"Garnet Lanterns "

2005 Winner of the Anabiosis Press Chapbook Contest.

Written by: Sally Rosen Kindred
Published by: The Anabiosis Press
ISBN: 0-0727955-4-5

Reviewed by: Charlotte Mandel

Genre: Poetry

Beyond the Ark

a review by Charlotte Mandel

Garnet Lanterns


Sally Rosen Kindred's prizewinning chapbook, Garnet Lanterns, adds a strong new voice to the canon of contemporary women poets concerned with biblical revision. The cover is evocatively designed, suggestive of Ark, rainlights falling from sky, an eventual moon. Scriptural narrative, primarily from Genesis, is brought to task in terms of realities of human bodily experience.

Kindred's language manipulates sensory images to involve the reader. The chapbook opens with a direct address "To Eve": "Why don't we halve your apple / and set it in the sun / and watch it brown over like gauze / once bloodied?" Shades of red express a variety of emotions--from anger to light to despair. The "Garnet Lanterns" of the title appear to be earth minerals carried in the hold of Noah's ark, their intrinsic light waiting to be brought into true daylight. The poem "Red Life" enacts a sensuous imagistic personification of poetic struggle: "Form {is} the place where my thumb becomes air / and air meets the wet not-me of your mouth, / suckle of stanza break, first lick / of spring." The poems move fearlessly from realization of the carrion food available to the raven who does not return to the ark, to the returning dove's unsentimental address to Noah: "I bring sour stems / torn from the next green world."

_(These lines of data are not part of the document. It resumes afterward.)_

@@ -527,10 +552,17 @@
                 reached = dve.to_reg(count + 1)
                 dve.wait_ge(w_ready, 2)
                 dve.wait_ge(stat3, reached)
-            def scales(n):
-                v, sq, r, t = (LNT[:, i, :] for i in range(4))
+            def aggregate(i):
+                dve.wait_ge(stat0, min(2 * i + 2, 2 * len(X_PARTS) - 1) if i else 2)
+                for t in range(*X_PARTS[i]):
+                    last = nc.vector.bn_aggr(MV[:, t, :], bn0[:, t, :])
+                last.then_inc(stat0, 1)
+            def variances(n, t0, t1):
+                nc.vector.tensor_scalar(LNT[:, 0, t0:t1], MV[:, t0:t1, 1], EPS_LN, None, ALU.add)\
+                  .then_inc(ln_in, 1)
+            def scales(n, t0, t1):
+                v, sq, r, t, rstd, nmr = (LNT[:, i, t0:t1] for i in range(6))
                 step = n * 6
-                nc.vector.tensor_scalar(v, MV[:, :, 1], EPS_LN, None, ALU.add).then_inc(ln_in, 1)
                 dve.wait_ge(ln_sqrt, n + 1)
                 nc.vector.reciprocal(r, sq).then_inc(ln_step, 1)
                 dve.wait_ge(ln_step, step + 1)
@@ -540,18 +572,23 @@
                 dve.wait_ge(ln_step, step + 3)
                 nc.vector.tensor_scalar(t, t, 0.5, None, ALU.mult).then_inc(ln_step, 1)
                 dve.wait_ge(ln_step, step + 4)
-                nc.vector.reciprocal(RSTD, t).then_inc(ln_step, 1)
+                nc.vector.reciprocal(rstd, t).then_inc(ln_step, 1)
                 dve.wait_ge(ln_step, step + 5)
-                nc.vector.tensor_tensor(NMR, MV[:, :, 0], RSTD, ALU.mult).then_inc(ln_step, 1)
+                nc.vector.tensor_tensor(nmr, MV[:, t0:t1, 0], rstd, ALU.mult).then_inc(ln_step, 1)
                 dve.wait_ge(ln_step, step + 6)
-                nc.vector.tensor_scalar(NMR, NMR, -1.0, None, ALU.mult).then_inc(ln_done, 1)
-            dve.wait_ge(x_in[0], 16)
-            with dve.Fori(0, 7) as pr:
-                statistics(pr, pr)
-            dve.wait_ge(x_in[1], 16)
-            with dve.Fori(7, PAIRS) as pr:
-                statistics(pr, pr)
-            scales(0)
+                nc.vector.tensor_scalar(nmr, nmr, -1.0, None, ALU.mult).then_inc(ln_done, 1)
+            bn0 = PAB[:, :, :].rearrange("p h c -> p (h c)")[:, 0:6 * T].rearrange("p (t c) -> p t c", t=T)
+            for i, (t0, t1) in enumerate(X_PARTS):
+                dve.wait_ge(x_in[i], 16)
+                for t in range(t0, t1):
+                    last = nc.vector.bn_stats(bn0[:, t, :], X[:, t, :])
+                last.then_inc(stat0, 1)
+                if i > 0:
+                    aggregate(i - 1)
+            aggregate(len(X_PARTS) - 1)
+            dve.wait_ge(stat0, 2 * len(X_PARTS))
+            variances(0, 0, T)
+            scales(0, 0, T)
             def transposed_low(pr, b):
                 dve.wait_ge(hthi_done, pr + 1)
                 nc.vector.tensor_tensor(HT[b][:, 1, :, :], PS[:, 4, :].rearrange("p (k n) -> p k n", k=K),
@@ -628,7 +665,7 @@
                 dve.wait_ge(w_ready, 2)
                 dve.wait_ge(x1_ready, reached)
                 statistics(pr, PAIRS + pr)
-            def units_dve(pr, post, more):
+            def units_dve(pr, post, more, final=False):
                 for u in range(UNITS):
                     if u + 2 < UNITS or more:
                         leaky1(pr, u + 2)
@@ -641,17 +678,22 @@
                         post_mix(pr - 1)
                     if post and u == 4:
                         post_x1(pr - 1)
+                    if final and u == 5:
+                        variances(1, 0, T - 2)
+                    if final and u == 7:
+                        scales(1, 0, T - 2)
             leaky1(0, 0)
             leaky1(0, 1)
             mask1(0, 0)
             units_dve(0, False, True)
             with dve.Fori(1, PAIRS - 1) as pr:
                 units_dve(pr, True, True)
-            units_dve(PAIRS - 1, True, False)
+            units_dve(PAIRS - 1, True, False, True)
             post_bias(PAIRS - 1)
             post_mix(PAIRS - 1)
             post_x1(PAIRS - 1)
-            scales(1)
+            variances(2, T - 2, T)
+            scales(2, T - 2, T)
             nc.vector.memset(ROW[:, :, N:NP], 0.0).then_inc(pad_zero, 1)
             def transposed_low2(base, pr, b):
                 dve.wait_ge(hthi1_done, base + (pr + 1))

Tenderness blends with erotic magic in "Your Arm"--a love poem that captures life force in words, and in the very walls of the house and yard where she lives. The closing poem "No Eden" images a pear as symbol, reminding of a mother's soft cheek, listening "for angels unbuckling / their crimson ladders." In this example, as in a few others, images of redness may be asked to carry more weight than is earned.

Kindred expresses the ways that maternal love blends with fear for a child in poems to her small son, and in the voice of Noah's wife to her granddaughter as she works in her garden: "Either it is or is not enough / to breathe wrist-deep in the soil on Ararat / and wait for water to come / for these open hungry seedlings-- / to love a world where the wrong things / make light." The reader, too, must ponder the naming of those "wrong things" that "make light." Not least, I imagine, are the violent explosions that light up our television screens. In "Least Breath" a poem addressed to her little son, the rainbow's pledge of peace to Noah is questioned: "What / can you make God promise?" The poems in Garnet Lanterns ask important questions.

Charlotte Mandel is the author of six books of poetry, including Sight Lines, The Life of Mary and The Marriages of Jacob. She edited Saturday's Women, the Eileen W. Barnes Award anthology of women poets. As an independent scholar, she has published a series of critical essays on the role of cinema in the life and work of H. D.